LEAD INTERVENTION: More than 10,000 old pipes have been replaced in Flint since the city’s water crisis began, but at least 1,000 addresses still have not had their pipes inspected for corrosion, AP reports. A judge has now set August 1 as the deadline for Flint to do so, and “replace any remaining lead or steel water lines.” AP also reports that, following repairs and excavations that have been completed, the city has left residents’ lawns and yards dug-up and unrestored. Per the same judge’s ruling, Flint has until May 1 to determine which yards are in need of repair.

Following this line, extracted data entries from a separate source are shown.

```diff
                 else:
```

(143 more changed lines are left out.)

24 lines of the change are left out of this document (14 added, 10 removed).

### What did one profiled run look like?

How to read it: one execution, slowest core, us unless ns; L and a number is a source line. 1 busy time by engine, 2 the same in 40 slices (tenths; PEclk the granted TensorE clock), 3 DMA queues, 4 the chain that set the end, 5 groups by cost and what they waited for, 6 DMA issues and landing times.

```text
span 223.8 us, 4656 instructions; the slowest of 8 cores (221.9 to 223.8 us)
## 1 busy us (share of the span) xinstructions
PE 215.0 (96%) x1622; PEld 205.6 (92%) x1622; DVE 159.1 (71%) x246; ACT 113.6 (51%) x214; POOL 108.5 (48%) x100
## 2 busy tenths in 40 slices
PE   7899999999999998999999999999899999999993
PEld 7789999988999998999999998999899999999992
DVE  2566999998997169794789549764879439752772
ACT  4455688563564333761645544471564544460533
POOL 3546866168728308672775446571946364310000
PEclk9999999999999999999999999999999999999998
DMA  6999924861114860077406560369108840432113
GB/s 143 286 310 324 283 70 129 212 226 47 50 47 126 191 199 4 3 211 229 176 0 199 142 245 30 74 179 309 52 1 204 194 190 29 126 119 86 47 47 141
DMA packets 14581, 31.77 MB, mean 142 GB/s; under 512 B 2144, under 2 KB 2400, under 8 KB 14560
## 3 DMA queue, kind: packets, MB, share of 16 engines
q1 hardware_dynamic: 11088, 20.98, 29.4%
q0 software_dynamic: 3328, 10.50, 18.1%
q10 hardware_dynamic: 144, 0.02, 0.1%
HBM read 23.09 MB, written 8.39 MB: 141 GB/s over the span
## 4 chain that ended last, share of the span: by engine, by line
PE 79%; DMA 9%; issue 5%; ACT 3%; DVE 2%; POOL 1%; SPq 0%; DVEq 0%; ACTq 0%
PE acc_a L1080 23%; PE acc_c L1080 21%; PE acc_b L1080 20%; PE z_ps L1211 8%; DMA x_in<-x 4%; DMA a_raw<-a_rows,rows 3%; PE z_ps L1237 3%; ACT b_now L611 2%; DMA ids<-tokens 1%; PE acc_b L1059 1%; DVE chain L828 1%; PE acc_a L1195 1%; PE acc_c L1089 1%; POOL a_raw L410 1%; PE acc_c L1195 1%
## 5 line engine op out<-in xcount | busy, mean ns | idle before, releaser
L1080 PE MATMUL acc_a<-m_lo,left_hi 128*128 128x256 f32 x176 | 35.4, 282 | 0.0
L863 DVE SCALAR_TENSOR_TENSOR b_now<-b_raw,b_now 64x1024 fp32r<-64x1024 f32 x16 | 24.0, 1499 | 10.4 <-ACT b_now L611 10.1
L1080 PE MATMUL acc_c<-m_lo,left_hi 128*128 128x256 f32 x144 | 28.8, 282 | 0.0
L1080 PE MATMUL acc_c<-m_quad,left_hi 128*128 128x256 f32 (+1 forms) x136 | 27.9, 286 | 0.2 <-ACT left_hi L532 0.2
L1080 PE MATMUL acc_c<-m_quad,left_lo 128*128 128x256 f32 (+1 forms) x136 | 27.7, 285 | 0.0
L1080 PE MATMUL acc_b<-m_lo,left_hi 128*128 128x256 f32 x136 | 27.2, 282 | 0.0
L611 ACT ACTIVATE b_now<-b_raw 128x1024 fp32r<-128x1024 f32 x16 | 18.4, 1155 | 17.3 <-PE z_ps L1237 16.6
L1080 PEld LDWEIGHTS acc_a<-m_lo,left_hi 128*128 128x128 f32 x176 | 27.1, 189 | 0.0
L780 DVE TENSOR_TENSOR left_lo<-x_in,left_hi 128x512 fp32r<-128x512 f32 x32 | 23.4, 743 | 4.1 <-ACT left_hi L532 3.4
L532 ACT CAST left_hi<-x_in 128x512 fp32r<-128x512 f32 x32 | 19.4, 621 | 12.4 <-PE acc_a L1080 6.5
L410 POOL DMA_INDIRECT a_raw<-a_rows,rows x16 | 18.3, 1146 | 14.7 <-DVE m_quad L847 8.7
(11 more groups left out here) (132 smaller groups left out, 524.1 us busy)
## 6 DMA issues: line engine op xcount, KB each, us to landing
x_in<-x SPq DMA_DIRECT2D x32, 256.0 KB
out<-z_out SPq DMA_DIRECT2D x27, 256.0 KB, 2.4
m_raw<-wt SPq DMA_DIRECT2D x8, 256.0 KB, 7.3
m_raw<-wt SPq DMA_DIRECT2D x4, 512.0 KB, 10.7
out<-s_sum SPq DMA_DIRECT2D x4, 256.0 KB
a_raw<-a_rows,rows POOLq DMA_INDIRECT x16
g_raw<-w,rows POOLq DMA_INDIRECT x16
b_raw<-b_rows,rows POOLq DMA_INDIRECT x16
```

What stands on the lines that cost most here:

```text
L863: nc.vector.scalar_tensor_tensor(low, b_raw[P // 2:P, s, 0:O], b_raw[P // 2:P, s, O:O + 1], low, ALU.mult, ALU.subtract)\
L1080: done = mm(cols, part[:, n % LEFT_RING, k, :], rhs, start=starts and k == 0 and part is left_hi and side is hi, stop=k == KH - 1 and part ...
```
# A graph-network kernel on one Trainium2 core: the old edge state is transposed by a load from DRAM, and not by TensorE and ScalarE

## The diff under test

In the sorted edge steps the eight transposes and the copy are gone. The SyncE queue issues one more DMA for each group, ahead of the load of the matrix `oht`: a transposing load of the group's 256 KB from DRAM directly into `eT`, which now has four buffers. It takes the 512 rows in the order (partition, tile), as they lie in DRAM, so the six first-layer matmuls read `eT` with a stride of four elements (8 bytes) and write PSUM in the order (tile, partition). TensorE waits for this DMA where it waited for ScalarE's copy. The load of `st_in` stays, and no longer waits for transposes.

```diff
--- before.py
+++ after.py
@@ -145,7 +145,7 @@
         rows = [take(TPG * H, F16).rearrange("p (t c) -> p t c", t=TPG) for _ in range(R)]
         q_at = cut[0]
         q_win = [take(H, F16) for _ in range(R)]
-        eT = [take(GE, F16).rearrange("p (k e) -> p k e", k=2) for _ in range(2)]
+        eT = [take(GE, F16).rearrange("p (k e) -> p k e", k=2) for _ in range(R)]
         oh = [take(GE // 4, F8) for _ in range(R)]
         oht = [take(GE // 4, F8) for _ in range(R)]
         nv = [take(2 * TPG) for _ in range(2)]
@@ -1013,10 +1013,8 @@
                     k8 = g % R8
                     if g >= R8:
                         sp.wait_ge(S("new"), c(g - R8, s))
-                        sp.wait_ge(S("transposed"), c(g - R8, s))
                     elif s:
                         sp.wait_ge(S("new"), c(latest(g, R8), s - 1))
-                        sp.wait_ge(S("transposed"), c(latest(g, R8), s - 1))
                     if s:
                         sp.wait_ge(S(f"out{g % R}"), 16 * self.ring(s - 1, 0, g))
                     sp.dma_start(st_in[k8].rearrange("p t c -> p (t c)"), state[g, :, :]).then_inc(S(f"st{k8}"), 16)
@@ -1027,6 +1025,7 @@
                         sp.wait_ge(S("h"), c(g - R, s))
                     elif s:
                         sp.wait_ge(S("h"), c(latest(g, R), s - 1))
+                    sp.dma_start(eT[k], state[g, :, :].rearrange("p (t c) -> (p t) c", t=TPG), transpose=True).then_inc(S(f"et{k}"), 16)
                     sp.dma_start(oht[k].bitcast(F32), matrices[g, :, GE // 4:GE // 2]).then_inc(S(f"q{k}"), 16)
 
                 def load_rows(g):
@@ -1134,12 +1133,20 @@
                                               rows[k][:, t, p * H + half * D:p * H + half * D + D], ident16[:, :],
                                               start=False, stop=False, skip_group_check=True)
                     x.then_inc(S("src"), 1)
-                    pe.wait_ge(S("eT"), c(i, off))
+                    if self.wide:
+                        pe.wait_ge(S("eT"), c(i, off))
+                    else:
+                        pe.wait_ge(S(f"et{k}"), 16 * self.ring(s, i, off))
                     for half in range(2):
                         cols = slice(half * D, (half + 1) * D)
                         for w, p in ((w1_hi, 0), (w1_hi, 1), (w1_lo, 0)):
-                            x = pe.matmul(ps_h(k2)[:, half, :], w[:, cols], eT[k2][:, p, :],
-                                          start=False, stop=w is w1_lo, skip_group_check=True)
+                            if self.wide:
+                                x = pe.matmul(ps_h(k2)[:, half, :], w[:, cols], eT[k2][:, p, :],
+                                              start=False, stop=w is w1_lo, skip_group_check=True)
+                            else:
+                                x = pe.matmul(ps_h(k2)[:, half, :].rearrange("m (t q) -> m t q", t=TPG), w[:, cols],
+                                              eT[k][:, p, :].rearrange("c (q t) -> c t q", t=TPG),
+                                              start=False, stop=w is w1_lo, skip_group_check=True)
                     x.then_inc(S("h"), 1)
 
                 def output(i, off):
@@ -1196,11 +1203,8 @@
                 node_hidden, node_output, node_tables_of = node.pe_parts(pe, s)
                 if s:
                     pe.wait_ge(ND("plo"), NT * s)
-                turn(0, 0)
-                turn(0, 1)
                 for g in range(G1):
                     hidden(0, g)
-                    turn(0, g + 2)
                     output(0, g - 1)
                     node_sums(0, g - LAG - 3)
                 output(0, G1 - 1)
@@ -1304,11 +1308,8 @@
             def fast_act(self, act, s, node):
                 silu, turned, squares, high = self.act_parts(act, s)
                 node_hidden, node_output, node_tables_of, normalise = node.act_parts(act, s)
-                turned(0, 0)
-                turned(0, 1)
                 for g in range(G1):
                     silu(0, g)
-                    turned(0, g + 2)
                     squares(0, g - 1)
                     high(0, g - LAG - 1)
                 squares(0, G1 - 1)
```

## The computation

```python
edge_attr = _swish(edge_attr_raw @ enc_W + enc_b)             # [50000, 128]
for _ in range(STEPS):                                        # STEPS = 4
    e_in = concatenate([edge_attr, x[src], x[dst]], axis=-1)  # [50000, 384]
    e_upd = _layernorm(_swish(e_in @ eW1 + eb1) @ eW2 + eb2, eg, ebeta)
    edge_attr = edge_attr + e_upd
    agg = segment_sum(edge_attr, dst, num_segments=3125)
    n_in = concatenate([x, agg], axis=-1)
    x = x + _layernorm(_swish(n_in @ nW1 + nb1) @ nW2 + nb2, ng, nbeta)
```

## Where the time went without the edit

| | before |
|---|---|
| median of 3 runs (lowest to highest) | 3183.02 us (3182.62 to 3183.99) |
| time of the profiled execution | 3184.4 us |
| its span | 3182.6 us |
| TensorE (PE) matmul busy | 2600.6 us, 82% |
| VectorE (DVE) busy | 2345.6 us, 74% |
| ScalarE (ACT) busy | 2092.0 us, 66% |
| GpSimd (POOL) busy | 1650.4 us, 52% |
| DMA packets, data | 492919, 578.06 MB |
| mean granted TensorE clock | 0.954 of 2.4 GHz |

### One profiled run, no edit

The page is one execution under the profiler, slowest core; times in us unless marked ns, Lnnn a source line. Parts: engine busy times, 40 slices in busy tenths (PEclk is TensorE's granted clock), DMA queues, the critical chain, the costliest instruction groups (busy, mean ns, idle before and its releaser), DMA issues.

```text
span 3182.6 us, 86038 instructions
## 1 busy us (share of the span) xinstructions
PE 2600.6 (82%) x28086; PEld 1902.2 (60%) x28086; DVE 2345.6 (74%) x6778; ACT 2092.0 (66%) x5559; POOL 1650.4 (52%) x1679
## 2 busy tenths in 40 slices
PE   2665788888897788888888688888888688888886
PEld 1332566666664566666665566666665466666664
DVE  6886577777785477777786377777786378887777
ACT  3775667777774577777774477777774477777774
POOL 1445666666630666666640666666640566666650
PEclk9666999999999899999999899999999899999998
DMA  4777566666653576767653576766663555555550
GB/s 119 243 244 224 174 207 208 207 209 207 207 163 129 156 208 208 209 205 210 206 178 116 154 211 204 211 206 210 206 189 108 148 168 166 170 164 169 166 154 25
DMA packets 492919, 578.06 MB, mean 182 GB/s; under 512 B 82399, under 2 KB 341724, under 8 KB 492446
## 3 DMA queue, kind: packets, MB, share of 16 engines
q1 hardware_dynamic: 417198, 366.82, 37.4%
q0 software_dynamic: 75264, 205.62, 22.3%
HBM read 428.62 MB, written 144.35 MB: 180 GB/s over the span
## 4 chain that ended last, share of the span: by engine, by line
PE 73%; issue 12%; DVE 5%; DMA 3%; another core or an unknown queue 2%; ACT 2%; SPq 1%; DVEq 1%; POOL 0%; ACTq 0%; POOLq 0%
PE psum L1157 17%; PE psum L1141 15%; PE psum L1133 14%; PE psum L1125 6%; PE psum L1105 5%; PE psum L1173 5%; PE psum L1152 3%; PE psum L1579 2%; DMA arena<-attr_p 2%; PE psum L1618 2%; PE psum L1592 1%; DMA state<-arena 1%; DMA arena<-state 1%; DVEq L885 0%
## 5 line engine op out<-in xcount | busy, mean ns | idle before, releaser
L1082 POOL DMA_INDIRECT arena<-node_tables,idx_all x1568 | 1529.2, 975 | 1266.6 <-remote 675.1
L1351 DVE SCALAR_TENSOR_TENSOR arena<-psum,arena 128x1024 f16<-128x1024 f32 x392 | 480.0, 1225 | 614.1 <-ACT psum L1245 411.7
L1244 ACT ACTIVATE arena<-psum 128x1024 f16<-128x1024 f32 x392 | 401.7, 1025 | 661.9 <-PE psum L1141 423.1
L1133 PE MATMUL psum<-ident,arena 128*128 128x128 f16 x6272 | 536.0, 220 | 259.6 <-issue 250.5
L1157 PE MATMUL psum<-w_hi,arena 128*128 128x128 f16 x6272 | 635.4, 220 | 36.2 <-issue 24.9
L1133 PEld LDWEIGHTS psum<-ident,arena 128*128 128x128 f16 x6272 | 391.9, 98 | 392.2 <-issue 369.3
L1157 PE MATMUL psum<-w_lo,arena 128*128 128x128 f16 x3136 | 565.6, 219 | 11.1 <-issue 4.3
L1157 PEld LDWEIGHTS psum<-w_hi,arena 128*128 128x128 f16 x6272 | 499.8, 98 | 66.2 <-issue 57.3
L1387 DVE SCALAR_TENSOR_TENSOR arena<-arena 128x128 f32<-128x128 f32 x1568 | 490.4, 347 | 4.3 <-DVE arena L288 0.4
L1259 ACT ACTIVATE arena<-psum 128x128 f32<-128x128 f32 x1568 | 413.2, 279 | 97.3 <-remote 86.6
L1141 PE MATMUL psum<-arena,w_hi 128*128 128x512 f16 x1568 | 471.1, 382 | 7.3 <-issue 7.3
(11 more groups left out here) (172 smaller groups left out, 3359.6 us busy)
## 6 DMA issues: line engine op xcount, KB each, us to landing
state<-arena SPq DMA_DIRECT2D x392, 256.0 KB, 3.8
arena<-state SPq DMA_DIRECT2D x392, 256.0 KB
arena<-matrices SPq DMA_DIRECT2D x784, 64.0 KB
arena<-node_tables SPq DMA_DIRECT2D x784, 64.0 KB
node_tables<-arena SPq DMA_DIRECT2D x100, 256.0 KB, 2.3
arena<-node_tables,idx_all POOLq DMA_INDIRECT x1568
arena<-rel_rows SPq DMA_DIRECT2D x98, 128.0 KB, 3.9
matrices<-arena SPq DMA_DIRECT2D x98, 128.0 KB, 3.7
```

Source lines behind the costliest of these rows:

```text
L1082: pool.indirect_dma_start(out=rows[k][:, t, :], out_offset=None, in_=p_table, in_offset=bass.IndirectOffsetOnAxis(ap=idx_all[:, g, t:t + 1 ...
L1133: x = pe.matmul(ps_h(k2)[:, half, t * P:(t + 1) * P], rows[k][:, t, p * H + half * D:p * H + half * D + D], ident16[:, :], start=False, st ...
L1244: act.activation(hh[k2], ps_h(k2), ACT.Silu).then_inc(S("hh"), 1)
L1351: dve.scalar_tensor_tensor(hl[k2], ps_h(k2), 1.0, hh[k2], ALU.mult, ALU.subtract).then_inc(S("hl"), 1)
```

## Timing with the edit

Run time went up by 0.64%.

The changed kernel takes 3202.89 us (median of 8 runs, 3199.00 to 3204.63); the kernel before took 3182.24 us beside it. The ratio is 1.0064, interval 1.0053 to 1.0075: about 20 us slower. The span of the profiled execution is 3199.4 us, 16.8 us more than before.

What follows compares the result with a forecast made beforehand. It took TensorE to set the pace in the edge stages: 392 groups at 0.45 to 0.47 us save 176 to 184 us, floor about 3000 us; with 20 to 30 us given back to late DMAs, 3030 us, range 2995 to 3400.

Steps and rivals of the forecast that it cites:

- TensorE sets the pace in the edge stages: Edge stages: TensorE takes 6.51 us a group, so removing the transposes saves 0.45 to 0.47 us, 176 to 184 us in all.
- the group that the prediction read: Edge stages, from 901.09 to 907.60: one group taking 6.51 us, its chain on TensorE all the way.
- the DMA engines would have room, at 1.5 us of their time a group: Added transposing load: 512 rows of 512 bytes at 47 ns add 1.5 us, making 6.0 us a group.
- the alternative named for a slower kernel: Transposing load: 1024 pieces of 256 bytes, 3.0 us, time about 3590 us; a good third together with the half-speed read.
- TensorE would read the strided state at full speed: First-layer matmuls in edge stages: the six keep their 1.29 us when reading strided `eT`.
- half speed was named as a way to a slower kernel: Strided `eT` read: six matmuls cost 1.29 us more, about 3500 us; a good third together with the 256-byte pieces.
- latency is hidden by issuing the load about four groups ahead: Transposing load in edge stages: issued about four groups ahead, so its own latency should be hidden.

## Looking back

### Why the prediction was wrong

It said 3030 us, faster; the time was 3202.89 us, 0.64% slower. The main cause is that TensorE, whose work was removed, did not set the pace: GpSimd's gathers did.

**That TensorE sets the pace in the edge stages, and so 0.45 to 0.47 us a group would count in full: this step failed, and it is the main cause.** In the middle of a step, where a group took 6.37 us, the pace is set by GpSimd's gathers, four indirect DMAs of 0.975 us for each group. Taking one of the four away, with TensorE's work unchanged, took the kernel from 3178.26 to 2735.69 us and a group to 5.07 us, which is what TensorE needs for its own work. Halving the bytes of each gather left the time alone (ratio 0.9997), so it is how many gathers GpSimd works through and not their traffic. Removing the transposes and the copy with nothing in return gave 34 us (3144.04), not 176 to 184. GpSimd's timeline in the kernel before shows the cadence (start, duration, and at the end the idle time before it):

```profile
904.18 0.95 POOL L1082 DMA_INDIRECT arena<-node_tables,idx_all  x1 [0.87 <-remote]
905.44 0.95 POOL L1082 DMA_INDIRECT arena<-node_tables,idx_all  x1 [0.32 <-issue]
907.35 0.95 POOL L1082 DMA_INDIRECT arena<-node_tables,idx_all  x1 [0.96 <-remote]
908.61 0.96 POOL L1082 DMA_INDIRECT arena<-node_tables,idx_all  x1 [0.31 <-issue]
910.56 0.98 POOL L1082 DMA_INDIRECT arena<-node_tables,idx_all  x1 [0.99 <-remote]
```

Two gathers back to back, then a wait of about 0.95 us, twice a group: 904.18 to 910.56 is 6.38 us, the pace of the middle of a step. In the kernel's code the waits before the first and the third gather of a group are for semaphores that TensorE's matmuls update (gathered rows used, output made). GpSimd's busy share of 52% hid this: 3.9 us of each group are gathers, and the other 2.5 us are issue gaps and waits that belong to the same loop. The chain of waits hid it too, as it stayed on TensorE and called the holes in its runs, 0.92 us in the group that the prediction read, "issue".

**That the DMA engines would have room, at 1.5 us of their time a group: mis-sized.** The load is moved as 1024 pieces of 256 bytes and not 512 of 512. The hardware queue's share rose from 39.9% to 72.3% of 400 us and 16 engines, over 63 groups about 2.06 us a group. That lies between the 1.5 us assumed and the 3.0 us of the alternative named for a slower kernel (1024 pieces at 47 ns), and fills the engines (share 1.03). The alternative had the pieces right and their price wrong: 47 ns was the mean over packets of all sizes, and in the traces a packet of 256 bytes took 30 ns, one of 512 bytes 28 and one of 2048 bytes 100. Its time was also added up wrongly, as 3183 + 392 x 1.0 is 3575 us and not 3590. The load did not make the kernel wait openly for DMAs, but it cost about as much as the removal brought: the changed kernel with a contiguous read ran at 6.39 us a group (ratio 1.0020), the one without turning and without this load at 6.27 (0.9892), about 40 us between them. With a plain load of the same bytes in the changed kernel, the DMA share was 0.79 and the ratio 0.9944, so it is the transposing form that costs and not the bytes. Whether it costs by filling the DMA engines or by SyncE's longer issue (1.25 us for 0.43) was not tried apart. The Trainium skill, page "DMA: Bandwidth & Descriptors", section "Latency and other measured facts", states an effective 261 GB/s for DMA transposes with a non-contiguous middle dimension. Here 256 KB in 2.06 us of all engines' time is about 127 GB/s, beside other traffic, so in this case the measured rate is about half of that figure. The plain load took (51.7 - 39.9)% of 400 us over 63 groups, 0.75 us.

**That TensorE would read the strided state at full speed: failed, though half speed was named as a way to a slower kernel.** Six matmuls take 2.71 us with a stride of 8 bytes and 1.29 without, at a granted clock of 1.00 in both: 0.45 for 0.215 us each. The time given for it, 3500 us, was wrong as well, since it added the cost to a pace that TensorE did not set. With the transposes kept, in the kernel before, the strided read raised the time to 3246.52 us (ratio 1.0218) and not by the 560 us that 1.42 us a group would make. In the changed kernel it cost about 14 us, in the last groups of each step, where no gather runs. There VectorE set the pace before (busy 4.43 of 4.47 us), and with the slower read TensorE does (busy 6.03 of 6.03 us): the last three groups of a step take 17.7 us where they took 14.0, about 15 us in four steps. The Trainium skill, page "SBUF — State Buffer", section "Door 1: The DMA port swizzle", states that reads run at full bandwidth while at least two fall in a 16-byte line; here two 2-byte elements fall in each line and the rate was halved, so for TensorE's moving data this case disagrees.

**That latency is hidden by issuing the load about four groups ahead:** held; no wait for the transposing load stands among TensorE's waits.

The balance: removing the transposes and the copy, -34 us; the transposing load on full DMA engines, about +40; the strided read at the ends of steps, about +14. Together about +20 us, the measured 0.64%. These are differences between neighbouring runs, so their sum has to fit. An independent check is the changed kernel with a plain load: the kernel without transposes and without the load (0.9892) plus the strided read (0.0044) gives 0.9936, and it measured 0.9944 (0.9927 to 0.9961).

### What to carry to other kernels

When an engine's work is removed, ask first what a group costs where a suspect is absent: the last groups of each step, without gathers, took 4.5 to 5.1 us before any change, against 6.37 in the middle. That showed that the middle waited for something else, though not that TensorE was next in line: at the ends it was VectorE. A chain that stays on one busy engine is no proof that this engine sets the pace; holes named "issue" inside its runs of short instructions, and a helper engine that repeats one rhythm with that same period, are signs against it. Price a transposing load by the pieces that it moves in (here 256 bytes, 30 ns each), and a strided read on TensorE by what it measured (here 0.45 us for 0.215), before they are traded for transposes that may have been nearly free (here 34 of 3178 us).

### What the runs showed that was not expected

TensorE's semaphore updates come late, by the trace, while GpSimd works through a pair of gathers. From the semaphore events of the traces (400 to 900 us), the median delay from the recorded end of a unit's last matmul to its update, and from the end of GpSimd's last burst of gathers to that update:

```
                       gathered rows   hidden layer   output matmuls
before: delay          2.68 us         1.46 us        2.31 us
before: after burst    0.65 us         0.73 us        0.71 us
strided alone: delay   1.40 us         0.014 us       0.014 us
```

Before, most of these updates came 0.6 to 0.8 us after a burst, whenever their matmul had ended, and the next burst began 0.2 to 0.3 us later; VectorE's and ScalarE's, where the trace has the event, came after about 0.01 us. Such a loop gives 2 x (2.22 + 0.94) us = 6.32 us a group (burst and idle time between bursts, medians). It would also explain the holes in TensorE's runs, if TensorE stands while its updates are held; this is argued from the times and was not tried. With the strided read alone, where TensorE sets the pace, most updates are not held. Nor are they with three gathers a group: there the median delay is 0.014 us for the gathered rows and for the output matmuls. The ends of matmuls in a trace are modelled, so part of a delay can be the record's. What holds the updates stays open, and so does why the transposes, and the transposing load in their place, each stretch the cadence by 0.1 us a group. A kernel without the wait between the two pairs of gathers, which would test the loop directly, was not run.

LOWER WATER BILLS: An extension of a program that began last year — which lowered monthly bills, eliminated water debt, and fixed plumbing for low-income Detroit residents — will now provide households with an additional 1,125 gallons of water per person per month. The program, a collaboration between Detroit and the Wayne Metropolitan Community Action Agency, is similar to those that already exist in Chicago, Philadelphia, and Milwaukee, Great Lakes Echo reports.
According to the Echo, “households earning below 135 percent of the Federal Poverty level” – about 85 percent of the program’s participants – pay $18 per month for water. In Detroit, the cost of water has risen by 120 percent in the past decade.
March 7 — 33rd Annual Great Lakes Conference: Managing Fisheries and Exploring Islands — register
March 9 — Great Lakes Day 2023 — register
March 10 — 2023 Michigan Chapter of the Soil and Water Conservation Society Conference — register
- Lake Ontario: New York state pledged $3.7 million to complete four flood-resiliency projects on the shores of Lake Ontario, CNY Central reports.
- Lake Erie: Rep. Marcy Kaptur of Ohio announced $100 million in federal funding for four projects “that are critical to the economic development and environmental health” along Lake Erie’s shoreline, WTVG Toledo reports.